Create a file called file.txt, chmod it to give writing permissions and then just call the file with:

Code:

<?php include("file.txt"); ?>

...where you want the 'news' to go. The html in the text will be read and treated as such.

* SECURE it! You'll want to prevent using most symbols I imagine using str replace (e.g. using above could include an iframe to another site, applets etc...) so once again SECURE IT! Change tables --> Div etc..

EDIT - I also can't be bothered correctly writing the HTML as I assumed you'd have your own site stylesheets etc...

Yep i have my own style sheet etc. Im going to have ago at both ways to see which gives best results, i have already found a tutorial on the web and mocked up my own version of the php/sql one but im yet to test it and iron out the bugs.

With this txt file one. just a few questions for you...

1) Could you explain abit more when you mean "Secure it" im abit confuzzled?

2) "Create a file called file.txt, chmod it to give writing permissions" - Whats chmod, iv never run into this phrase before?

meghatronic · 30 Apr 2007 at 22:37

Sql is the better way.

[Sniper][Wolf] said:
1) Could you explain abit more when you mean "Secure it" im abit confuzzled?

well, you'd need to primarily secure the admin file, so putting it in a passworded directory, .htaccess, simple md5 password etc... Secondly, you'd need to ensure that NO html characters can be written to the file. e.g. off the www:

Possible Fixes or Improvements
Escape HTML appropriately either before you save it or before you display it. You can use PHP's built-in functions htmlspecialchars or htmlentities for this purpose.

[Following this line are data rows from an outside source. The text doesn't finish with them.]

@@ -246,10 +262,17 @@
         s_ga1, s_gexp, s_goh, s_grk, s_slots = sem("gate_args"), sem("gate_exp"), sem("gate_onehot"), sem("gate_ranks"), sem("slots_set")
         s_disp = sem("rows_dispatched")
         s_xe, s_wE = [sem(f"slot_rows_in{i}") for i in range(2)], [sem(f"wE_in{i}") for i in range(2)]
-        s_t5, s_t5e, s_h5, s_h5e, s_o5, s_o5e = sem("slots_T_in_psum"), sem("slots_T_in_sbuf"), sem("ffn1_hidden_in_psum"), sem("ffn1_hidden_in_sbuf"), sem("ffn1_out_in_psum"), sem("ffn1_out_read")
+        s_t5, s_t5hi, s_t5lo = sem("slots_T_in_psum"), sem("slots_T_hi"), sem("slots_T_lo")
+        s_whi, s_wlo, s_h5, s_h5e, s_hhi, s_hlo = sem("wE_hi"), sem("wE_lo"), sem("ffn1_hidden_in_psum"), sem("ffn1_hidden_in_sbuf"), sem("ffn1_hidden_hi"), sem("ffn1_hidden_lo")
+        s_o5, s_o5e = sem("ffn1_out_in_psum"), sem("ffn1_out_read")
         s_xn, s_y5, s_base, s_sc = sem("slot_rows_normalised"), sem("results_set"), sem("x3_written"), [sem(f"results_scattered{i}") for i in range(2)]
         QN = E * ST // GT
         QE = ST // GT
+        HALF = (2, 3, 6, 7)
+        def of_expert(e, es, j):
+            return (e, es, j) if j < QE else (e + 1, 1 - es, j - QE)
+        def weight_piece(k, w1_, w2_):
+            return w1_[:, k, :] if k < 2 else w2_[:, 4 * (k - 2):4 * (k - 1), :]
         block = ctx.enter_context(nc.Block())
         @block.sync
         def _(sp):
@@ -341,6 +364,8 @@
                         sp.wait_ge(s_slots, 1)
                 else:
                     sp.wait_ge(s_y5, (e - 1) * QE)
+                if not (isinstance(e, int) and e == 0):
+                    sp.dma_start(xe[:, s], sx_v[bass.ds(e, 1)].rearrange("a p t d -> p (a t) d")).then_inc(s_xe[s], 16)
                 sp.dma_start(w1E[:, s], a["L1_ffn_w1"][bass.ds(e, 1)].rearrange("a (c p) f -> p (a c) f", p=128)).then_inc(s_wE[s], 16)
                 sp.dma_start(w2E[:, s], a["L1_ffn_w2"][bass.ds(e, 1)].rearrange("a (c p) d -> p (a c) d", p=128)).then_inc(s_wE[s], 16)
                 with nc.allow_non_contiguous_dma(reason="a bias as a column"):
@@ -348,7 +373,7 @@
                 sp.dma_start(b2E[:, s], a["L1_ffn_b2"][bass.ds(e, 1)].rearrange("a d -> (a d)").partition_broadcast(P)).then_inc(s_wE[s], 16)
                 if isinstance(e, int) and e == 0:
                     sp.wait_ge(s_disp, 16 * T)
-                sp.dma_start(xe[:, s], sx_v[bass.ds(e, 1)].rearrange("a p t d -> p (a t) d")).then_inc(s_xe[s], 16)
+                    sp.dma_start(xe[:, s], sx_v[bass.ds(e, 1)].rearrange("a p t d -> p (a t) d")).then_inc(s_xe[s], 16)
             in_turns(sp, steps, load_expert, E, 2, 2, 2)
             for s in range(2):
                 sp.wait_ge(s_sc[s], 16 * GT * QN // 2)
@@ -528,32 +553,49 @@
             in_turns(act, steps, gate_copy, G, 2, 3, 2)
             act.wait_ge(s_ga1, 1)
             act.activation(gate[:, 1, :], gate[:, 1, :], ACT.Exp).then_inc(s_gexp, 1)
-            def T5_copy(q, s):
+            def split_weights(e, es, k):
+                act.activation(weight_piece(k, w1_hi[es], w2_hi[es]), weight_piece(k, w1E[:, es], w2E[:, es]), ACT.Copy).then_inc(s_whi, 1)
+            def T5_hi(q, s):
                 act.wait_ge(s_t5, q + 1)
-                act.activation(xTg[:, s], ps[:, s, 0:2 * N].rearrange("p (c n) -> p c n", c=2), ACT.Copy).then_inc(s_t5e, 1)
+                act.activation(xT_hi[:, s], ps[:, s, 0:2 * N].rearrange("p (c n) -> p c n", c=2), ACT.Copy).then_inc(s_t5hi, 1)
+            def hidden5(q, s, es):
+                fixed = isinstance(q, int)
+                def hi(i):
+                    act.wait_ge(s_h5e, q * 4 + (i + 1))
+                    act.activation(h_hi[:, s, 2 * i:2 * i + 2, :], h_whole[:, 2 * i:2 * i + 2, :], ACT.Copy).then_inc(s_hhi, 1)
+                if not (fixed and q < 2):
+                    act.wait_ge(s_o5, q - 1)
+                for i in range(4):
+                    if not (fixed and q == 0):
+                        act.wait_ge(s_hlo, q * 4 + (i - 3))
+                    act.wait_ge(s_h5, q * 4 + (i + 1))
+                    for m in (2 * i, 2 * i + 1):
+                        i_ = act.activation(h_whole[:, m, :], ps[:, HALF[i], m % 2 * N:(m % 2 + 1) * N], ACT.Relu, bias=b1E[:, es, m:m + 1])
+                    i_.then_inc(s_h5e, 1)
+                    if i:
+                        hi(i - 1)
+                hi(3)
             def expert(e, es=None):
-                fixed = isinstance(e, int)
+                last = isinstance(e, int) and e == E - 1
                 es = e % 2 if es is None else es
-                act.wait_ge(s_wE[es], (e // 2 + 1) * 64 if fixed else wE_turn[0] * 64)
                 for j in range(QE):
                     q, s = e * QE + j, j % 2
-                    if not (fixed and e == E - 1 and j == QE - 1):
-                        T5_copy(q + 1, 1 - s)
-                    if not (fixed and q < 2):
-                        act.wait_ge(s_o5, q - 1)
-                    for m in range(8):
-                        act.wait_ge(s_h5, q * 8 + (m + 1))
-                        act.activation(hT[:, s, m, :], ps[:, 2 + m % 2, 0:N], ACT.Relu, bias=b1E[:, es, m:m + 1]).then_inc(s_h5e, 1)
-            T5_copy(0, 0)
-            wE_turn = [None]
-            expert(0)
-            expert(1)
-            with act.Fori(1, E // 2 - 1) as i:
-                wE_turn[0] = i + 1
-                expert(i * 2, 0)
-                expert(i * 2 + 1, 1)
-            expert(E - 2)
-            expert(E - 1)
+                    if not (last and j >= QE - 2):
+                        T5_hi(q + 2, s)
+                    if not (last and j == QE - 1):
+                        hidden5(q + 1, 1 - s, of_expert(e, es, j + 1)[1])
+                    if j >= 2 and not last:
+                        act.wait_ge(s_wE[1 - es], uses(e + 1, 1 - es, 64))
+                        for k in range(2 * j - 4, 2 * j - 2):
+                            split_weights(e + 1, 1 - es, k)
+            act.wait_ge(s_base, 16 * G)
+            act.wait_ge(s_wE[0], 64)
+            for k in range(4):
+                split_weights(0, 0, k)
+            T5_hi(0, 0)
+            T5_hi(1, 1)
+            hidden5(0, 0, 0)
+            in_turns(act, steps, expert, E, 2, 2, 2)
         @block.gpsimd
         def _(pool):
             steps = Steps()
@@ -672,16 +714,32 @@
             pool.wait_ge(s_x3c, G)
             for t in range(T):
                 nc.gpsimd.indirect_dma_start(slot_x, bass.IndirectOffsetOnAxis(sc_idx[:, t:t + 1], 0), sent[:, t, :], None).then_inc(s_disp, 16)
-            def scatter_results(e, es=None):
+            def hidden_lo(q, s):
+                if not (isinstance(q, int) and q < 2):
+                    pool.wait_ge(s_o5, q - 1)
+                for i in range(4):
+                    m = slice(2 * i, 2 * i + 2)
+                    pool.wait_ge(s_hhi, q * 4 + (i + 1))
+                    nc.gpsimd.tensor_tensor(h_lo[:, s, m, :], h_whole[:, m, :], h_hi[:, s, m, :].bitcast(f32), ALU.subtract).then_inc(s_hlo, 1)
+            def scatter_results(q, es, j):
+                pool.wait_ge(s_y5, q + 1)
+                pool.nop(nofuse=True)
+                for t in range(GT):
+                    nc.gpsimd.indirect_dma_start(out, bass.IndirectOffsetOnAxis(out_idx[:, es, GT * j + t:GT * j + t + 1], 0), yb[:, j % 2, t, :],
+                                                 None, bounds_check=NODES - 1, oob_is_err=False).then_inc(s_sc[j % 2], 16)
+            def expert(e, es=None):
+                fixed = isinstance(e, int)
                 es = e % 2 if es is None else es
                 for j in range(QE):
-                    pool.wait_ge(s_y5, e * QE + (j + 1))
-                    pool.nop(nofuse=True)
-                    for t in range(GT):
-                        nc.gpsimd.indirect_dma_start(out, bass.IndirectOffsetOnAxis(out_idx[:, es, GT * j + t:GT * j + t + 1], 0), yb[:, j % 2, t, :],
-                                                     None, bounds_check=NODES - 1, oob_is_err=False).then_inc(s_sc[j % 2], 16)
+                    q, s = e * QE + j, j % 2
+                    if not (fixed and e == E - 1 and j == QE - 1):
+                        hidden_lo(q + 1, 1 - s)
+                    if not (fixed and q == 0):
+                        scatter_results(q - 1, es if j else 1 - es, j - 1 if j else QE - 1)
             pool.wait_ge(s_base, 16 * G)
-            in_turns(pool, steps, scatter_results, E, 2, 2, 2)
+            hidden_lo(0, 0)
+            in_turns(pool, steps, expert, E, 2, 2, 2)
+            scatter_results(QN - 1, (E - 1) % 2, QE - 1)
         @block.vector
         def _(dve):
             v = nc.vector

If you want untrusted users to use HTML for formatting, you should perform validation to restrict the available HTML tags to a basic tags set, like <b> and <i>.

[Sniper][Wolf] said:
2) "Create a file called file.txt, chmod it to give writing permissions" - Whats chmod, iv never run into this phrase before?

Chmod is a file system permissions thing. You need to chmod the file using an ftp program or your control panel file manager. 777 off the top of my head. This lets php 'write' to the file.